An Essay about Musician Andrew Bird

Andrew Bird's Sonic Symphony: A Deep Dive into Musical Ingenuity

His shows seemed so artsy-fartsy, almost as if an artist had made life his medium, and then, in a stretch, pained himself to express his dissatisfaction through music. A musical portrayal of suicide as art, that’s how it came across to me—I remember that, although I’m not sure why his music, before I really started listening to and appreciating it, came across to me that way. I remember thinking how silly it was.

And then, sometime between the release of the Mysterious Production of Eggs and Armchair Apocrypha (I can’t remember exactly), I heard a few scattered songs, maybe in the background of a house party that I never should have been at in the first place; music compilations, movies, “song similar to,” on Pandora, I have no idea. In some ways, it seems as if Andrew Bird has always been a part of my life, and in other ways it seems as if discovering him was an accident, serendipitous to life and altogether dissimilar to the other music I had been listening to at the time. In any case, Andrew Bird has evolved to be one of my favorite musicians. I might live the rest of my life in its entirety listening to only a handful of artists as they write and produce new music and Andrew Bird will always be one of them. He’s a violinist and a “professional,” whistler, and uses any number of instruments and sounds when making his music.

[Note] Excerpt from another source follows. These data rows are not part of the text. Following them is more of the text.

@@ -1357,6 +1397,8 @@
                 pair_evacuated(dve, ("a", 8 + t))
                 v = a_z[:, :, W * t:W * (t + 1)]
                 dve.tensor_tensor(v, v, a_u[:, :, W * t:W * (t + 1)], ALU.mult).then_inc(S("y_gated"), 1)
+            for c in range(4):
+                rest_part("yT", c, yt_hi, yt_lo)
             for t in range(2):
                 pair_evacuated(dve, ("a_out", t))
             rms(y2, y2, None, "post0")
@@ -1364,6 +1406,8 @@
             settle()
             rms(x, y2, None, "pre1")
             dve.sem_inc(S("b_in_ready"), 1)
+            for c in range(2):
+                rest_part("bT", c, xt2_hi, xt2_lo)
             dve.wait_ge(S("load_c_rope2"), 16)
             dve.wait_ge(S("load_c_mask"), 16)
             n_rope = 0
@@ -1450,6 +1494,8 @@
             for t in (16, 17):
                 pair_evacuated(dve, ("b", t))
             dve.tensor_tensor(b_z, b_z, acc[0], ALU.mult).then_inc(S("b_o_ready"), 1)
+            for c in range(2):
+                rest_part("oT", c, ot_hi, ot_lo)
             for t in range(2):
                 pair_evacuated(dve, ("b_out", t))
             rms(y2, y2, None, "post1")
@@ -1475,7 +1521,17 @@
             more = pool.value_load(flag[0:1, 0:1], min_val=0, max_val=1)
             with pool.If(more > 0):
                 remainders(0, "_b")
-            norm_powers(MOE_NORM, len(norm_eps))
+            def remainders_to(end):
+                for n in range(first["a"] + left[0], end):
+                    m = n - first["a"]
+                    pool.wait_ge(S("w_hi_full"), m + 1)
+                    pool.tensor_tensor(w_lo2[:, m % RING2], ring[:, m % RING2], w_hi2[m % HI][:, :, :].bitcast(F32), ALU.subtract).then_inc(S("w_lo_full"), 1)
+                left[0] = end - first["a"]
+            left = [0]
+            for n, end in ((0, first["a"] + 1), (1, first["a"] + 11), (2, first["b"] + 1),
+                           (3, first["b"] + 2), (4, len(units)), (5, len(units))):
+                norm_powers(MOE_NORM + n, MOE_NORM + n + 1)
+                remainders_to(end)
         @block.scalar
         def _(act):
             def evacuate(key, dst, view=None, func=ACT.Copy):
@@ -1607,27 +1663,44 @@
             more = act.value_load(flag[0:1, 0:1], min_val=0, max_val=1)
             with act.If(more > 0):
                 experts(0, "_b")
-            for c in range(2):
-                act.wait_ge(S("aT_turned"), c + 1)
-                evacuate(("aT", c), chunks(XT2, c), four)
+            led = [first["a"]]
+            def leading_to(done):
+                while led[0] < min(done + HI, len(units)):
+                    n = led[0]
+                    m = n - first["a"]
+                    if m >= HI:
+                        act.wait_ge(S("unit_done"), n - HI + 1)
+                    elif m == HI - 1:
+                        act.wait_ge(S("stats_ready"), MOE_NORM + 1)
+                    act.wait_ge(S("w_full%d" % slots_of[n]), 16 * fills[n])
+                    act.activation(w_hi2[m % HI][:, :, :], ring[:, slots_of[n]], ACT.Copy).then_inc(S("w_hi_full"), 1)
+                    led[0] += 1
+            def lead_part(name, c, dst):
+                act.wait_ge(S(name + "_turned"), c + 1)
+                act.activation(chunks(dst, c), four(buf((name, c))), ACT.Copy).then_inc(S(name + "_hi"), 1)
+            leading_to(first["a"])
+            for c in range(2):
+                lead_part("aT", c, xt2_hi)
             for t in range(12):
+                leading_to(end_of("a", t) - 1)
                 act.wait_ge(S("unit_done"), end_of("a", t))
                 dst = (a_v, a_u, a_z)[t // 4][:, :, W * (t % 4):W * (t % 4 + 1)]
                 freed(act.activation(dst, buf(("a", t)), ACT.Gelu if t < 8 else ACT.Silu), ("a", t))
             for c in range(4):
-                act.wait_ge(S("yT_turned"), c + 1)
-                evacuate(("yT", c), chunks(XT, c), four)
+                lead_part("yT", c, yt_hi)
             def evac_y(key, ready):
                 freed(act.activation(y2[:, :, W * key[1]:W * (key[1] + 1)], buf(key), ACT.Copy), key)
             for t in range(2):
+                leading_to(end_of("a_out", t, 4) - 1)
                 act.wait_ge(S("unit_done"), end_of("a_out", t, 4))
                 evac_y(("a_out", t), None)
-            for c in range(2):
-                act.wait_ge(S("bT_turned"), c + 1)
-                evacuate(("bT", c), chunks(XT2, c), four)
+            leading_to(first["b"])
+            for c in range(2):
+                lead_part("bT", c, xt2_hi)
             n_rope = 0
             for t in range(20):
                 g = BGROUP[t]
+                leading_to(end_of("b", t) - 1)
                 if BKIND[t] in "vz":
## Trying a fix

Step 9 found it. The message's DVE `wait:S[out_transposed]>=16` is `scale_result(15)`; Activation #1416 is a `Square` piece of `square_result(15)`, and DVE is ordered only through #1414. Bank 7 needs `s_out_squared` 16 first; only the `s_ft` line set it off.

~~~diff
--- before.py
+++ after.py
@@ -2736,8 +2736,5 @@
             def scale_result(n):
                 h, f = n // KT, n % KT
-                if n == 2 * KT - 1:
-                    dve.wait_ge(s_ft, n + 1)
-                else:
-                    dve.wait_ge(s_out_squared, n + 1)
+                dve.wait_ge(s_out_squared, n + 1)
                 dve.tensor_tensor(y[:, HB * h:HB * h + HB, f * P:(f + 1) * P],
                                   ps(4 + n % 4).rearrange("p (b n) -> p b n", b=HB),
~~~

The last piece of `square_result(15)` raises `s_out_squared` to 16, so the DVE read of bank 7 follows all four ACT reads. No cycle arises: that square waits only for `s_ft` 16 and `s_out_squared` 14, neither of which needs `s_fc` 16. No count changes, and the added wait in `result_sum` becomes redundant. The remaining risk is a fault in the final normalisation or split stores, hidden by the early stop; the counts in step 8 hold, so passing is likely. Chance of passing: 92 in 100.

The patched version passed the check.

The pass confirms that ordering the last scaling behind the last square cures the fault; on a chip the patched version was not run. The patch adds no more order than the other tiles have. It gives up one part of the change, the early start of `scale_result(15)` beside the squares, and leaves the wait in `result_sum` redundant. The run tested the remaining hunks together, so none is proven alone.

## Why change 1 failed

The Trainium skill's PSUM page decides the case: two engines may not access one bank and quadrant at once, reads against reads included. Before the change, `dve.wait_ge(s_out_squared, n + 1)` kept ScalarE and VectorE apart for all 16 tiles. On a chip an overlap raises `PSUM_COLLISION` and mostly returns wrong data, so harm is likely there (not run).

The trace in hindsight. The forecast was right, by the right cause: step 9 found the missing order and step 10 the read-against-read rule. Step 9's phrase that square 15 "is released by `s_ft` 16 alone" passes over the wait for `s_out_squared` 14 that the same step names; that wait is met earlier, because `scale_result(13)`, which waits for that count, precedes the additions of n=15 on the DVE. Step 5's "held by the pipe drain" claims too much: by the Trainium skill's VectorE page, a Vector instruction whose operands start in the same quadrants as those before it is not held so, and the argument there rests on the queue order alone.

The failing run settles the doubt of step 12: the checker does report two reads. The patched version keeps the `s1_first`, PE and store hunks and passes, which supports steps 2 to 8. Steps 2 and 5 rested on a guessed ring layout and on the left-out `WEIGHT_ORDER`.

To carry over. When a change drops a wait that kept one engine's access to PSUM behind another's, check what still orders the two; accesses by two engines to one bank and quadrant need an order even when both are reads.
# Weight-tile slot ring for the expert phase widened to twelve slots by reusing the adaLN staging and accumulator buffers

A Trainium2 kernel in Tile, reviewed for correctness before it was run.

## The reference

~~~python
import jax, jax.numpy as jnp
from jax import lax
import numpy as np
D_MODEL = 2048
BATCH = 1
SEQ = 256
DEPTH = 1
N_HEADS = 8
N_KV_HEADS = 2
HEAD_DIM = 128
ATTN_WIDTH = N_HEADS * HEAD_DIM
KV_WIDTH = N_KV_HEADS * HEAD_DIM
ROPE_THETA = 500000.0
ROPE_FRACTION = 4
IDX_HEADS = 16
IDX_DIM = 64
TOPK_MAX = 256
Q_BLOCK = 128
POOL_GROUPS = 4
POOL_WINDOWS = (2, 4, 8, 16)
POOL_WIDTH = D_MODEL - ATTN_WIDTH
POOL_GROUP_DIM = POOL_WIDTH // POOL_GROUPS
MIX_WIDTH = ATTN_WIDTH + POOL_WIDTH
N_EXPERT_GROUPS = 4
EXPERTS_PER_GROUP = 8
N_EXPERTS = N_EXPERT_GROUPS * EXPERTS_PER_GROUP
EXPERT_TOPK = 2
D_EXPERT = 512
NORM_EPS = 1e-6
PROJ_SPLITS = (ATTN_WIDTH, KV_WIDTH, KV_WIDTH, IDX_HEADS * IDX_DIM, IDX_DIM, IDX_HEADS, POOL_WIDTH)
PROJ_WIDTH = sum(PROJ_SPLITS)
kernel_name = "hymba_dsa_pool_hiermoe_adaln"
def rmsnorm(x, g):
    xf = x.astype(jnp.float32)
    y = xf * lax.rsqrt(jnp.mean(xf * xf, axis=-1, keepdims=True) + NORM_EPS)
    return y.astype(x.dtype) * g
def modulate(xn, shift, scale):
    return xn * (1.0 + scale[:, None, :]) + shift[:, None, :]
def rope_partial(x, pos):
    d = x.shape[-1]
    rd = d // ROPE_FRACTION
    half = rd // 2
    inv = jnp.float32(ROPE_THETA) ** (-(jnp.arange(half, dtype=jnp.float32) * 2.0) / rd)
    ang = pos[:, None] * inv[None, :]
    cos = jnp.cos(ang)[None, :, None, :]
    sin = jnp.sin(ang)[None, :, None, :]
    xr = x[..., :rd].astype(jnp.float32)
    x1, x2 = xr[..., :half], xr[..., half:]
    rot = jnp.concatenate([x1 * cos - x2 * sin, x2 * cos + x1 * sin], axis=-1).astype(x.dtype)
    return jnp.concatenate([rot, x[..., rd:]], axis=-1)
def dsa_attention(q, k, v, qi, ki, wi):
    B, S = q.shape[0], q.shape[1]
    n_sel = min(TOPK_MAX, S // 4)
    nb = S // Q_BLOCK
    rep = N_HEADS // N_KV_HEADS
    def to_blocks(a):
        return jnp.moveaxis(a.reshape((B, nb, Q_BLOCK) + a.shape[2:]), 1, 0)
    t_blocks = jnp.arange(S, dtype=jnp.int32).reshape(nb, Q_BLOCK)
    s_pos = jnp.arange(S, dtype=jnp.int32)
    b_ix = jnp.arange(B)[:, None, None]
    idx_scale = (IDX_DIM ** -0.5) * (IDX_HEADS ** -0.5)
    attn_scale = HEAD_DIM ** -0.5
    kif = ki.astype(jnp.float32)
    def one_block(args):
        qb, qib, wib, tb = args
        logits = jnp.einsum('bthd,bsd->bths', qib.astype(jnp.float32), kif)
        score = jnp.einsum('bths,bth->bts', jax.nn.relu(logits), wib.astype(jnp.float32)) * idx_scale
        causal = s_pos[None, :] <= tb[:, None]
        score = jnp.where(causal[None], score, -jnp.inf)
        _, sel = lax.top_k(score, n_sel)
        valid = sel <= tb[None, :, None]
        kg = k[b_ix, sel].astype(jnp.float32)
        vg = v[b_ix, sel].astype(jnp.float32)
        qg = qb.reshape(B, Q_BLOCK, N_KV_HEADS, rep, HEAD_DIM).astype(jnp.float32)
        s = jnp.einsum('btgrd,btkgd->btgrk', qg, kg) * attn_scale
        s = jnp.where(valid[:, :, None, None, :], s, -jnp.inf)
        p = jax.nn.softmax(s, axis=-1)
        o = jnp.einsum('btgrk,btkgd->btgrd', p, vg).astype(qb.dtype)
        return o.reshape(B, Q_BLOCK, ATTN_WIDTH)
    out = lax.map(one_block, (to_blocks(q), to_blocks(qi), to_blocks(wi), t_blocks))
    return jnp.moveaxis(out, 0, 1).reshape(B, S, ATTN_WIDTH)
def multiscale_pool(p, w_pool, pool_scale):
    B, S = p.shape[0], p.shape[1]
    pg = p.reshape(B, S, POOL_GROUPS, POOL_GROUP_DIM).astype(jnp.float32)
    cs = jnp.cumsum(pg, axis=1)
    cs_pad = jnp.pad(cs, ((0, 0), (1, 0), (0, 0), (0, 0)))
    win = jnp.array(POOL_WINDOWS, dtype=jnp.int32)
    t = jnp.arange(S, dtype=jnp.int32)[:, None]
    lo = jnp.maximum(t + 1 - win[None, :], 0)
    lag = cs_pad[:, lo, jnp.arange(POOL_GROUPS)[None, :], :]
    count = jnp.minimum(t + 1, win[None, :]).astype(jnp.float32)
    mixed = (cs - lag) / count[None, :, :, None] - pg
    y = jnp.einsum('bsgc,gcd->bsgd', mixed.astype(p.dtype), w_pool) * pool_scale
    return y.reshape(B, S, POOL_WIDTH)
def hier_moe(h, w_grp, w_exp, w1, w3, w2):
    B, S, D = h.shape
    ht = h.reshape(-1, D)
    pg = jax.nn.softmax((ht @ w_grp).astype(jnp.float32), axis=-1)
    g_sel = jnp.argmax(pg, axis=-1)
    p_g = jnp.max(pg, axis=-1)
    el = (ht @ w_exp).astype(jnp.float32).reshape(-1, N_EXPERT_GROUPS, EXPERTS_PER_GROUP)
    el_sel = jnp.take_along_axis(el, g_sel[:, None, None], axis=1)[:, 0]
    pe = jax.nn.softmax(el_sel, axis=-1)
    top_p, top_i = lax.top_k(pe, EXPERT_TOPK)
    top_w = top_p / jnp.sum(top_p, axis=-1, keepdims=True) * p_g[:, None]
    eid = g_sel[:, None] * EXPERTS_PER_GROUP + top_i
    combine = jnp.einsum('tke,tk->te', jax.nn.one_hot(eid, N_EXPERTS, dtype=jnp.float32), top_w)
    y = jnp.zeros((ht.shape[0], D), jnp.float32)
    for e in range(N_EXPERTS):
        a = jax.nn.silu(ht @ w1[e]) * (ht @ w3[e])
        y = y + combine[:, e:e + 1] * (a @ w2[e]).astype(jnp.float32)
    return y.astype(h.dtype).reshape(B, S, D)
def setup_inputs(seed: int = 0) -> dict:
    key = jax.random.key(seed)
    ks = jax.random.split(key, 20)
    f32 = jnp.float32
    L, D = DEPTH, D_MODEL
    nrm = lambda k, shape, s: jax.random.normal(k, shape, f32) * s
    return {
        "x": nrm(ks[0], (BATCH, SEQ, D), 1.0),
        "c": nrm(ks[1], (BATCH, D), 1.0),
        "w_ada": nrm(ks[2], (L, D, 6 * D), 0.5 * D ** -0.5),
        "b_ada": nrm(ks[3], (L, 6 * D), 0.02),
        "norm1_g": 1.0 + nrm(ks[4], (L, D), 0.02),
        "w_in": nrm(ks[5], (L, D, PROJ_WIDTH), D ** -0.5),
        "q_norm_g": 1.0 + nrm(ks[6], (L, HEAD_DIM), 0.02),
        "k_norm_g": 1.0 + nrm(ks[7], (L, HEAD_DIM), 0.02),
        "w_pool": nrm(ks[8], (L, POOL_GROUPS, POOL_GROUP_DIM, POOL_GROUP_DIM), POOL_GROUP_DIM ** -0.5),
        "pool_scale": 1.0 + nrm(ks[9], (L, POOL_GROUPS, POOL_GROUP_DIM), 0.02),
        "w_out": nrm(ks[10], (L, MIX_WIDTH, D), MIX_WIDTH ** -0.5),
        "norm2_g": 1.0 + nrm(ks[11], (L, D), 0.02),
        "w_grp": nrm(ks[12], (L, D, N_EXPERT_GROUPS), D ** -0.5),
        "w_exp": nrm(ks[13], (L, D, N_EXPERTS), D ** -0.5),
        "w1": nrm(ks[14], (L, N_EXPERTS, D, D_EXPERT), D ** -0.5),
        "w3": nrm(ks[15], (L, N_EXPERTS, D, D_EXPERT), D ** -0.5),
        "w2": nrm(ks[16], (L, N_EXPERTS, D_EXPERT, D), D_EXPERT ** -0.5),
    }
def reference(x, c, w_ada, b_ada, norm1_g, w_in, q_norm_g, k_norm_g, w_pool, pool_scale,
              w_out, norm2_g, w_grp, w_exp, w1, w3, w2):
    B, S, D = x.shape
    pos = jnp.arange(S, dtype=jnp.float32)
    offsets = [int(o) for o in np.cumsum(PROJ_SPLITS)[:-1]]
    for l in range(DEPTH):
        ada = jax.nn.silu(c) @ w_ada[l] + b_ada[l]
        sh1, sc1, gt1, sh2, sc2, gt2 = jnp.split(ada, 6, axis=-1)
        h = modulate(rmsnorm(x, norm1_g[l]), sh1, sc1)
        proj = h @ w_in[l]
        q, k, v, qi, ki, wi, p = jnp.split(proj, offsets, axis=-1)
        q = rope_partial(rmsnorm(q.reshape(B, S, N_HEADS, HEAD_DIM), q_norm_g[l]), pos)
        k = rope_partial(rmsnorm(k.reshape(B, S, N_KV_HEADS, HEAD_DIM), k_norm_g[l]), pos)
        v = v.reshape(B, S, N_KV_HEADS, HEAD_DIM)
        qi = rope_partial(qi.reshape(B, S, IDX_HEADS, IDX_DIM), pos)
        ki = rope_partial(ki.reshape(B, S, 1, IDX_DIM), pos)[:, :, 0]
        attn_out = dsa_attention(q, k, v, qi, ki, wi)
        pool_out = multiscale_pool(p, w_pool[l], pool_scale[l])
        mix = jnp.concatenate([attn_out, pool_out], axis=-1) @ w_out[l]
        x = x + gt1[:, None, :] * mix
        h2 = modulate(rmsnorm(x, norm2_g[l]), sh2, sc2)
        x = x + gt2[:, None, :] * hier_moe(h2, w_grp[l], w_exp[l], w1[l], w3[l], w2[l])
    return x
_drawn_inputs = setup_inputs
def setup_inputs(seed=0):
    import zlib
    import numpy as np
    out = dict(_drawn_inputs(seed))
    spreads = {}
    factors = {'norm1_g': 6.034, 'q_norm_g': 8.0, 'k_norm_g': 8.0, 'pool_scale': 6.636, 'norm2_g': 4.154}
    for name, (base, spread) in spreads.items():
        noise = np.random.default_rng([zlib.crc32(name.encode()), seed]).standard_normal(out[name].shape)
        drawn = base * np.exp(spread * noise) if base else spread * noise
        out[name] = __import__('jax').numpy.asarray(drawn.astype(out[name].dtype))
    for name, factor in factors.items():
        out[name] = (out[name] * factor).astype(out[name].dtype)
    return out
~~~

One thing that I can’t decide if I like about Andrew Bird’s songwriting is that he’ll continue to work on a song, even after it’s been released—like a remix, except not—until he thinks the song is perfect. Even if I think it’s already pretty damn perfect, and then he’ll go and rewrite it, and rerecord it, and one song might become three, or four, or five songs. The man is pretty OCD about his music, and he’s a perfectionist. Bird will stop a live performance if a song misses the tempo or if something doesn’t sound right to him, and then he’ll start the song again. I’ve never seen anyone else do that. It’s not at all like when Dylan or Oberst might forget a lyric because they might be drunk and then continue as if nothing’s happened.

Perhaps, my inexplicable connection to Andrew Bird’s music has something to do with the fact that he seems to follow me everywhere that I go. I walked into the Guggenheim only a couple of times in my life, the Guggenheim was not a museum that I would visit on a regular basis, and yet I walk through the doors and Andrew Bird is playing a small, free show in the museum. I was living in Salt Lake City, the first time I went to the Twilight Concert Series in downtown Salt Lake Andrew Bird was headlining, I had no idea; I saw him at the Paramount in Austin, Texas, and the Lensic in Santa Fe, New Mexico. Bird always seemed to be where I was. I’m not complaining, his music is among the most intentional and nuanced that I’ve known; he’s an incredible musician, and the genius in his songwriting is remarkably underrated.            

I can listen to the Mysterious Production of Eggs and Armchair Apocrypha over and over again from beginning to end, and even after hearing each album dozens and dozens of times I still hear something new. If you haven’t yet listened to Andrew Bird, start with Roma Fade (Live at WFUV) or Are You Serious (Live on KEXP) or Danse Caribe Bluegrass Underground (PBS), they’re all live and available on YouTube or, for something a little different, Tables & Chairs Live at Bonnaroo (this song doesn’t really illustrate his talent, nevertheless it’s a fun song), only Tables & Chairs, of the songs named above, are tracks on either Mysterious Production or Armchair Apocrypha, yet they’re are some of my favorite Singles in Bird’s catalogue.